ERmod Wiki

Approximate solvation free energy calculator

Brought to you by: drmaruyama, e1kojima, kenkasa, nbykmtb, ssakuraba

QuickStartGuide-AMBER

Authors:

Quick Start Guide for AMBER

AMBER format is supported as of ERmod 0.3.0.

Building ERmod plugin

Since not all computer systems have the NetCDF, ERmod does not contain a plugin file for the NetCDF file format, which is used in AMBER.
Consult VMD plugin build to see how to compile the netcdf plugin.

MD Preparation

To use AMBER for ERmod, user must compile AMBER with NetCDF support. NetCDF support may not be enabled depending on user's environment! If user does not understand what NetCDF is, stand back and read the AMBER manual.
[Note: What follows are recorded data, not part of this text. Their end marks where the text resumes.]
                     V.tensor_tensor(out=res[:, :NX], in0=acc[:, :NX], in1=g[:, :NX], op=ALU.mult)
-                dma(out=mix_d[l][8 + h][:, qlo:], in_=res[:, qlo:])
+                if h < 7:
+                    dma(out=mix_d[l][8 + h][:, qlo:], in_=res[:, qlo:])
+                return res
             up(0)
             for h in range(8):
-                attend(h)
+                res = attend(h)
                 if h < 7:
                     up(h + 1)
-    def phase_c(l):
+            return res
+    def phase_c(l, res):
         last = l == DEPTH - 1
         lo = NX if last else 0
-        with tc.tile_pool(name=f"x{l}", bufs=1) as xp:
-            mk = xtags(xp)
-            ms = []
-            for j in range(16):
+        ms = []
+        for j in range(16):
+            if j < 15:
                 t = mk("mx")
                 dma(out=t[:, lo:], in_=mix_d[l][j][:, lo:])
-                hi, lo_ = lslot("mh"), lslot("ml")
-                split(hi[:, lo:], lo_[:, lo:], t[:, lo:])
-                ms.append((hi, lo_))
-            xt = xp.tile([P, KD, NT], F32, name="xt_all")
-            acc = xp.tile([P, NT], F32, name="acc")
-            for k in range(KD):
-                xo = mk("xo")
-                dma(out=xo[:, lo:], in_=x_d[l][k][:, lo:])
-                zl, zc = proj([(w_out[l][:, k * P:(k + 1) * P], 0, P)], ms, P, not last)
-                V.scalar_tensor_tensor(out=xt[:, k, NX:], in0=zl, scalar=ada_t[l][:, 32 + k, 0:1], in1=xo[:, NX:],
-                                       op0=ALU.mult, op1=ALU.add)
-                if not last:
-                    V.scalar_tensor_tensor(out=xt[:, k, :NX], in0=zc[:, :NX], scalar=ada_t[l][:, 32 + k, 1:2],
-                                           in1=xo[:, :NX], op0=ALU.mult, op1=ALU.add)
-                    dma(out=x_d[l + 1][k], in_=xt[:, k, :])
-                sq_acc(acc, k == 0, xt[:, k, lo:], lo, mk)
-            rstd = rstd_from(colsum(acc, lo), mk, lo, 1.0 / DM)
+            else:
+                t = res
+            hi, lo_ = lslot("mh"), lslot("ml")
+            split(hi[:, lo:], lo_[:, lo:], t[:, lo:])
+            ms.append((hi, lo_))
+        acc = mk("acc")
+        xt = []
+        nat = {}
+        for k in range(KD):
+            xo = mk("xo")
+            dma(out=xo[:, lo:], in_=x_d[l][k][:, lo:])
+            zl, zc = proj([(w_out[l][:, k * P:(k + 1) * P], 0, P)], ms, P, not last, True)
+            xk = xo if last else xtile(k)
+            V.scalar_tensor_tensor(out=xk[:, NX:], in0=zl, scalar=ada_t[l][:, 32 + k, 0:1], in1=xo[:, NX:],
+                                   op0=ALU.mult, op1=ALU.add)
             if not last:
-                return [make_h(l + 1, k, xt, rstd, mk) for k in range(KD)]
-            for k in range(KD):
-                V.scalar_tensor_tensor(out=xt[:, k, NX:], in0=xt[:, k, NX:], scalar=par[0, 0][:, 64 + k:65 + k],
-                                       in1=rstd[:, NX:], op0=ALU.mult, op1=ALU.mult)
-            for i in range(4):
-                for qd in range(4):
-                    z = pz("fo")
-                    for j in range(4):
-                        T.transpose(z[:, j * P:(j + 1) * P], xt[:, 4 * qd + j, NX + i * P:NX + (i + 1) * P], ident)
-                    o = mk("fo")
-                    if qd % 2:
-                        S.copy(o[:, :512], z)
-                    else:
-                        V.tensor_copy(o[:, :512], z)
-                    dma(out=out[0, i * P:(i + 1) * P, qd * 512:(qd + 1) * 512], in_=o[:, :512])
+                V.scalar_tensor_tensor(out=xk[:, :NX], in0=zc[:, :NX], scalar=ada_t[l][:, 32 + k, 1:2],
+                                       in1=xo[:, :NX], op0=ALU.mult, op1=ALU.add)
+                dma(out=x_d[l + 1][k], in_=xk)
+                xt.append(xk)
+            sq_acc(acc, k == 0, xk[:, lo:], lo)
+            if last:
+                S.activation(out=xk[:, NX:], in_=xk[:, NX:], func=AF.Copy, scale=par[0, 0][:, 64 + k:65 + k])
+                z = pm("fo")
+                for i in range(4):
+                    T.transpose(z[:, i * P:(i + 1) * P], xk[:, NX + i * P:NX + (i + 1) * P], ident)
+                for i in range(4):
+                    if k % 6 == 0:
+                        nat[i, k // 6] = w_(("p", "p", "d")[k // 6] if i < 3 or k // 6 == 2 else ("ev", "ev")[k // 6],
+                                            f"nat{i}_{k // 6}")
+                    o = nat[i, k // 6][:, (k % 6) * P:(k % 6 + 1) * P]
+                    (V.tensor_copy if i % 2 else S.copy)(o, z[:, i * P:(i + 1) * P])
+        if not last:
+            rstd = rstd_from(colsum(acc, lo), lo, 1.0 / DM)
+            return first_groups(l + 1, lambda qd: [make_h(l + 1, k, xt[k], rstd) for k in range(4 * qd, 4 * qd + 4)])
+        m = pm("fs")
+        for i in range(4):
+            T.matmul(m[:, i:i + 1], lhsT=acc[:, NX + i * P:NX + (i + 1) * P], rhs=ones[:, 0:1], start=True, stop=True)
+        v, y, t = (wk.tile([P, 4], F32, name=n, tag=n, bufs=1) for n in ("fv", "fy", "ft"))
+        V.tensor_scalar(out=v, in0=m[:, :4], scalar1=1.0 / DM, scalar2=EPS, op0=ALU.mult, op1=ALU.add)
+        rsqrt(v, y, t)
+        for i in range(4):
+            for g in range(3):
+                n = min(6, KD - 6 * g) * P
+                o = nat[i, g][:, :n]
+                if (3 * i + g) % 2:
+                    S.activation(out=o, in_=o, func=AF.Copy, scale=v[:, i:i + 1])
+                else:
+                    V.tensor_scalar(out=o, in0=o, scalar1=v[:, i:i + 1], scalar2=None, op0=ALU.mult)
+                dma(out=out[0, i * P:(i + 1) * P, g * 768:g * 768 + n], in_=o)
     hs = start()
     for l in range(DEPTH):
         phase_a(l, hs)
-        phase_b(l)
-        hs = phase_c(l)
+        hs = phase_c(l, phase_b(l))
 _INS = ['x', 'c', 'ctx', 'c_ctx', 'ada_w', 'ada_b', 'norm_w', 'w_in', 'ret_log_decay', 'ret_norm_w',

Set environment to let AMBER know where AMBER is. If user's shell is bash or zsh,

export AMBERHOME=(path to AMBER)
export PATH=$AMBERHOME/exe:$PATH

or if the shell is csh or tcsh,

setenv AMBERHOME (path to AMBER)
setenv PATH $AMBERHOME/exe:$PATH

(path to AMBER) should be replaced with an appropriate path to the AMBER MD package.
If user cannot execute the AMBER program, consult administrator of his cluster/machine.

Preparing topology

This quick-start guide aims to calculate the solvation free energy of ethanol.
Unpack the ERmod data archive (https://sourceforge.net/projects/ermod/files/data_example/).
In the directory, there are several input files used in this guide.

This guide uses the topology of ethanol existing in the archive, and does not show how to generate a new one.
Please consult e.g. the Antechamber tutorial (http://ambermd.org/antechamber/example.html) for further information.

There is a topology input file etohsol.leap.
Feed it into tleap to generate the input topology:

tleap -f etohsol.leap

After execution of tleap, there will be files named etohsol.top and etohsol.crd which correspond to ethanol-water solution system, water.top and water.crd which correspond to pure water solvent system, and etohiso.top and etohiso.crd which correspond to isolated ethanol molecule in vacuum.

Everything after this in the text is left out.